Um dia de luta e de celebração
Written by Dafne Saqueti: De alma velha e vida efêmera, pesquisadora, estrategista e escritora como caminho para aliviar o peito e articular mudanças.
Dia 17 de maio é uma data bastante importante para nós.
Hoje, comemoramos o Dia Internacional Contra a Homofobia / Dia Internacional Contra a LGBTQIAP+fobia, mas o marco desse dia é por si bastante simbólico, pois, somente em 1990 a Organização Mundial da Saúde (OMS) retirou a homossexualidade da lista internacional de doenças. Sim, era aí que estávamos até 1990.
E duas réguas podem ser traçadas a partir desta data:
Se, historicamente, 1990 foi quase ontem, para as vivências diárias isso marca mais de 30 anos de luta para que possamos sair da posição marginalizada em que somos colocados. Os tempos mudam, todas as conquistas devem ser celebradas, mas o caminho que ainda temos que percorrer é longo e tortuoso. E, se uma conquista que celebra, hoje, 32 anos é muito recente, quando falamos de transexualidade essa pauta se torna ainda mais aguda, uma vez que só saiu da classificação de transtorno mental em 2018/2019.
Esse dia marca um caminho de luta por direitos básicos e por uma vida de cidadania plena reconhecida perante a sociedade. Mas, é sabido por todos nós, integrantes ou não da comunidade LGBTQIAP+, que por mais que haja uma legislação que contemple questões criminais como a homofobia, os recortes aplicados para sua execução são ainda atravessados por diversos outros valores.
Onde estão as pessoas que podem efetivamente cobrar a execução de seus direitos, qual a cor dessas pessoas, qual o gênero delas, quais os marcadores sociais e locais que habitam? Por mais que se pretenda horizontal, a execução se organiza em outra realidade. Uma realidade em que pessoas em situação de vulnerabilidade sequer podem se direcionar para a busca de seus direitos seja por desconhecê-los, ou por poder sofrer ainda mais retaliação ou silenciamento.
A comunidade LGBTQIAP+ não é, assim como qualquer outra comunidade, uma grande massa amorfa que luta pelas mesmas causas, mas o agrupamento de diversos subgrupos que se ligam por uma busca de direitos e condições de vida digna. Se as realidades são múltiplas e o impacto perante a sociedade são diferentes, as lutas se organizam para trabalhar contra violências específicas que acometem diferentes grupos.
Nossos atos são políticos, não há a possibilidade de um posicionamento neutro e é fundamental que os movimentos sejam articulados e organizados.

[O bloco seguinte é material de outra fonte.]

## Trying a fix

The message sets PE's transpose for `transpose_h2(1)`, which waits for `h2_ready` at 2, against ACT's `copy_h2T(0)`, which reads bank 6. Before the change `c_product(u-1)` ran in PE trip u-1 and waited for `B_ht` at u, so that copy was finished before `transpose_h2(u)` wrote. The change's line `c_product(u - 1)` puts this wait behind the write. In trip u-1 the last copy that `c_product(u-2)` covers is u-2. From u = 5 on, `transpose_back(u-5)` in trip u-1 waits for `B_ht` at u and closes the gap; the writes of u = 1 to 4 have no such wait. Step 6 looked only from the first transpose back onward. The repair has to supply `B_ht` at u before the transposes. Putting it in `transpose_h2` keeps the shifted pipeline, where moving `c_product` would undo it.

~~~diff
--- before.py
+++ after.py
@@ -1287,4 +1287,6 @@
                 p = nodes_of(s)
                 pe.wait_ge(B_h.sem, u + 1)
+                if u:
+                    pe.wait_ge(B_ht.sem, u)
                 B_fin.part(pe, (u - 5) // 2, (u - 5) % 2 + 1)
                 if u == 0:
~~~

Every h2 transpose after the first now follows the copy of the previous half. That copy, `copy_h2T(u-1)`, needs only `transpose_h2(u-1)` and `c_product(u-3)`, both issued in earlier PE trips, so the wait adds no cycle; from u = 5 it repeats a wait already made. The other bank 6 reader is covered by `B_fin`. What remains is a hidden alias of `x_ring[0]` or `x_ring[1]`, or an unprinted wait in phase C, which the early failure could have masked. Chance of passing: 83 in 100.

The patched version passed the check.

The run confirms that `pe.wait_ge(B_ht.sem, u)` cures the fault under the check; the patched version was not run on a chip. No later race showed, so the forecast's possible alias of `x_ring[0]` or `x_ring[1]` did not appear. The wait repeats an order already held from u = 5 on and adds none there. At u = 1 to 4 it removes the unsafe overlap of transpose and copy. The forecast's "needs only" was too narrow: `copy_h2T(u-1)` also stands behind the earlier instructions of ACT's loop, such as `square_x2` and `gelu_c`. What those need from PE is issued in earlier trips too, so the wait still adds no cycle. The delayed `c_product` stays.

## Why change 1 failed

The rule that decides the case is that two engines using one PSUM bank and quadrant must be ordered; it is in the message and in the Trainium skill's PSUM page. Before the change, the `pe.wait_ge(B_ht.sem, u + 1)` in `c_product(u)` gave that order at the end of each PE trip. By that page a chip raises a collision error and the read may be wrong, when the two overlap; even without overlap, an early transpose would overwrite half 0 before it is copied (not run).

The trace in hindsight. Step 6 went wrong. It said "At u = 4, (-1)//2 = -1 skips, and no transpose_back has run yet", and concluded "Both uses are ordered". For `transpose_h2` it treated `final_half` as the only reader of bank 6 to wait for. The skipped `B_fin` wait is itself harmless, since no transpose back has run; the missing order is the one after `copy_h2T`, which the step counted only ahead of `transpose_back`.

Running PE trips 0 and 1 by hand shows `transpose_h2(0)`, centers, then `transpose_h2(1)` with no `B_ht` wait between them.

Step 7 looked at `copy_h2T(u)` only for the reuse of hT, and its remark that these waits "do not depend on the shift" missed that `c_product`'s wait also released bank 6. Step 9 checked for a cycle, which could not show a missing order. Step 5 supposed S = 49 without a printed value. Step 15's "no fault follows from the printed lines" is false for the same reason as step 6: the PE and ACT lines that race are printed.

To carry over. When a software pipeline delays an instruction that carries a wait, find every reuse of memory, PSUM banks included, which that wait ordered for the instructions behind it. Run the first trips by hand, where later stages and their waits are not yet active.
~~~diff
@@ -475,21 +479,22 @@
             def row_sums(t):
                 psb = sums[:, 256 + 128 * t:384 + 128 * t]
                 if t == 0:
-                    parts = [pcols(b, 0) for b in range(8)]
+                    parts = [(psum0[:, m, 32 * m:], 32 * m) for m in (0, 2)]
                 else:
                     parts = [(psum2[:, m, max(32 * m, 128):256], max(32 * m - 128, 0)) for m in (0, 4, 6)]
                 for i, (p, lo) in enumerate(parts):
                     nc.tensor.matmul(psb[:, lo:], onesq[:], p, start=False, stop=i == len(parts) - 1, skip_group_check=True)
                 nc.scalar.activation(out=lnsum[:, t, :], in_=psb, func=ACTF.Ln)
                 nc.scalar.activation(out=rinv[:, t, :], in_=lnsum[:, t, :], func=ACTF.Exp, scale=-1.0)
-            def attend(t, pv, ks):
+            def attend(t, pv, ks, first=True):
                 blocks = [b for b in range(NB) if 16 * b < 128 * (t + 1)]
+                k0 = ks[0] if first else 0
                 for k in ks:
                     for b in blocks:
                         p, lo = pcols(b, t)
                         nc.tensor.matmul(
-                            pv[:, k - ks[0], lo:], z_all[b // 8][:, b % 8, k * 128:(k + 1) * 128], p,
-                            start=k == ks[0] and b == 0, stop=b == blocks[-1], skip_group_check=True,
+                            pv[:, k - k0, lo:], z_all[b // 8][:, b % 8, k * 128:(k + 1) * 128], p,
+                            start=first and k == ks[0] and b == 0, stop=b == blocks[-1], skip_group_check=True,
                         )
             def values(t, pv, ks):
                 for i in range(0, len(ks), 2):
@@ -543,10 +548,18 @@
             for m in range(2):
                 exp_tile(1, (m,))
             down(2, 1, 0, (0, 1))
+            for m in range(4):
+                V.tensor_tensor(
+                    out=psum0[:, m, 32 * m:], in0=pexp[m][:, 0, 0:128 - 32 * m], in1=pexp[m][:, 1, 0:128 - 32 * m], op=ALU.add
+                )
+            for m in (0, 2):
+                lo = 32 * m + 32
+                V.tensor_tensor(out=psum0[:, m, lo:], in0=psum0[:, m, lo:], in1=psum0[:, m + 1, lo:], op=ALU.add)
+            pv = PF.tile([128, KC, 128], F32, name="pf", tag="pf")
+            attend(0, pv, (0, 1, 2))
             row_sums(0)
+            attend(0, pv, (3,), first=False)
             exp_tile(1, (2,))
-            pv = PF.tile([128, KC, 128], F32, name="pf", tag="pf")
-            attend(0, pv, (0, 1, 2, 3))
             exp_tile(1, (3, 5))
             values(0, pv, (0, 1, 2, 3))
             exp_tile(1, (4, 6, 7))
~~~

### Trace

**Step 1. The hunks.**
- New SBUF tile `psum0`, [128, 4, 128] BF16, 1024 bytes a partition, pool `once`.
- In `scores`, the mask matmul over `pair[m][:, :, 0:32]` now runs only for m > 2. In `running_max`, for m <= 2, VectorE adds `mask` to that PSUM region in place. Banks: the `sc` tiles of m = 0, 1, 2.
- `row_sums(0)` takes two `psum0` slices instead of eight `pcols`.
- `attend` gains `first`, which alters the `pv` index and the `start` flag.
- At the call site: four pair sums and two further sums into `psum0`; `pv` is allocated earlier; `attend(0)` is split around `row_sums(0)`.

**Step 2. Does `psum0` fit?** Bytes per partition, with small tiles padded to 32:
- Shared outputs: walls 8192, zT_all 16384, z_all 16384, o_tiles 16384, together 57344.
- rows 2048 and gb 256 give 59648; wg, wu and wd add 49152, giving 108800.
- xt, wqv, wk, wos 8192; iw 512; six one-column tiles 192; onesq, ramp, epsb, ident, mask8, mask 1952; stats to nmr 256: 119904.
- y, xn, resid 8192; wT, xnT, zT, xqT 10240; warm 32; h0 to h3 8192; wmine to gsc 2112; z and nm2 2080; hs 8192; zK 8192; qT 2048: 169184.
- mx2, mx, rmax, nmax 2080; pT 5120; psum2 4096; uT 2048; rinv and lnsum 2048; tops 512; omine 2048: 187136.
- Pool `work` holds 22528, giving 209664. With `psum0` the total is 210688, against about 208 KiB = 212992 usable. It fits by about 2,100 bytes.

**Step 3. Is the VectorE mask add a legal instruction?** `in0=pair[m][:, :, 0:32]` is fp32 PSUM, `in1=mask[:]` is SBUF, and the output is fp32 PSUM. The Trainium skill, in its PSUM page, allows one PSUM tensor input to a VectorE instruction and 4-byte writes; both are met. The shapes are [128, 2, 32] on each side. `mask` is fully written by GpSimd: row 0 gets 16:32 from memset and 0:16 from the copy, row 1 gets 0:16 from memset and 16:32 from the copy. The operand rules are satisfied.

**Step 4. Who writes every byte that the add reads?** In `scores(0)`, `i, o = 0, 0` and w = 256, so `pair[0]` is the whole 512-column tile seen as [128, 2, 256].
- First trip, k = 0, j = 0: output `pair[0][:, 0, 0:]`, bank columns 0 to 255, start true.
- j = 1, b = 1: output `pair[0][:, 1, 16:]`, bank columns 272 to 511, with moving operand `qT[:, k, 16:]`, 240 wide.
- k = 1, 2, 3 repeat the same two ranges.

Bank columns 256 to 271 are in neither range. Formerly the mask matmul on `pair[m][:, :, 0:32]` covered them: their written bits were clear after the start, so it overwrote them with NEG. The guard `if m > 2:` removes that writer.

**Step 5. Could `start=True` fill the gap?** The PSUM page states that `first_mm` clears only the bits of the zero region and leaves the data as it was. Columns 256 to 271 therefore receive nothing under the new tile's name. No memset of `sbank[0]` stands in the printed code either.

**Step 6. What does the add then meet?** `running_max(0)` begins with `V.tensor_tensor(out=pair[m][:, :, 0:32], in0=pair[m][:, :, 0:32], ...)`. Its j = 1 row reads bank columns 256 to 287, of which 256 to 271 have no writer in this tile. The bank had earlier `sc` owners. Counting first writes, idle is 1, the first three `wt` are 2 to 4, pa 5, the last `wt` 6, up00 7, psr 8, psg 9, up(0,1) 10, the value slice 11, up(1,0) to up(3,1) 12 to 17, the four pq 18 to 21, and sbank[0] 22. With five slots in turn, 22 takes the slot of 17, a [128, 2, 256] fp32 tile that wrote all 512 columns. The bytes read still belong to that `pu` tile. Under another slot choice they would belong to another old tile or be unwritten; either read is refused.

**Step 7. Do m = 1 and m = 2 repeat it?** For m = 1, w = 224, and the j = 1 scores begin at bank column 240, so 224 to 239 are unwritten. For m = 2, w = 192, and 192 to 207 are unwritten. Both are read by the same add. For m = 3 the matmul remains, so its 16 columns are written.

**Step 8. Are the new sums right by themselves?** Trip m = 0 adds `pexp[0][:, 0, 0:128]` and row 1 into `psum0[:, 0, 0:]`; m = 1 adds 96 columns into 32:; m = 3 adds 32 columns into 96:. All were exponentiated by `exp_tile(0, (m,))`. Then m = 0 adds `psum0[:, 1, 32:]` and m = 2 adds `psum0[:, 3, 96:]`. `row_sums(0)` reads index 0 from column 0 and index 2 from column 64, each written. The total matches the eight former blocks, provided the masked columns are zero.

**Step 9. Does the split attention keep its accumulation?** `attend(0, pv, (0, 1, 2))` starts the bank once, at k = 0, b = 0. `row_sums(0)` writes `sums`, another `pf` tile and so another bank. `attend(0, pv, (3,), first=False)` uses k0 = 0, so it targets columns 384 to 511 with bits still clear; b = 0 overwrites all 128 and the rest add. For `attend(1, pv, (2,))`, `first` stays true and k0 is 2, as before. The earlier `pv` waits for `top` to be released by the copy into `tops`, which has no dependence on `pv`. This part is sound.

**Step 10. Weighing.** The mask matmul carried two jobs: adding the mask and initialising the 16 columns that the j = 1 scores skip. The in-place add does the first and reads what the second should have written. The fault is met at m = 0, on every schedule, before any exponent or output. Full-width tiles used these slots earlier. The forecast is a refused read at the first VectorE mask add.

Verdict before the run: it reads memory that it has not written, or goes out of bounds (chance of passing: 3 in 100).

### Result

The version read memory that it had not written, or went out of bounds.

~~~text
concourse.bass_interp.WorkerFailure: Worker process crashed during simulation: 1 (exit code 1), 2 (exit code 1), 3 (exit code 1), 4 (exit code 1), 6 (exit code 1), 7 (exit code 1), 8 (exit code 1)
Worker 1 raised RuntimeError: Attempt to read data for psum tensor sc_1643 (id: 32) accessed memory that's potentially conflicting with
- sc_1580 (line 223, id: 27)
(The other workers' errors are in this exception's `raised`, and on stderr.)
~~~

Sou, hoje, uma mulher lésbica que vive cercada de determinados privilégios. Posso falar abertamente disso, assumir as causas que se alinham aos meus pensamentos e desejos e posso assim me posicionar de maneira ativa, mas essa não é uma realidade para todos nós. Então, se a voz ressoa minimamente é preciso que ela tenha uma causa e um porquê definido.
Mais do que poder falar disso, posso ter o prazer de direcionar parte dos meus trabalhos a estar alinhada com movimentos que defendam e levantem as bandeiras que acredito. E isso é uma realidade tangível para o meu posicionamento. Até poucos dias atrás estava imersa na pesquisa e criação dos materiais da ONNA aqui do Laboratório Feio, e perceber a preocupação ativa com a busca de visibilidade nos grupos comportamentais levantados é um grande prazer para qualquer estrategista, criador, pesquisador ou executor.
O mundo é plural e é preciso que possamos ser vistos por nossas individualidades, singularidades e para isso a luta por direitos é constante e os movimentos se iniciam onde menos se imagina.
Os trabalhos de base são fundamentais para que seja possível parar para ouvir aqueles que sofrem diferentes opressões e possa então ser possível construir um espaço de segurança e produção conjunta de uma sociedade que abarque e acolha, que dê espaço para o crescimento e para o destaque, para que, então, sejamos vistos como mais do que um mote para campanhas sazonais.
Existir e resistir é fundamental para que possamos construir um lugar onde se é possível viver e ser quem se é.
E, se você chegou até aqui nessa leitura, acredito que posso considerar que tenho mais um aliado para sermos parte dessa mudança.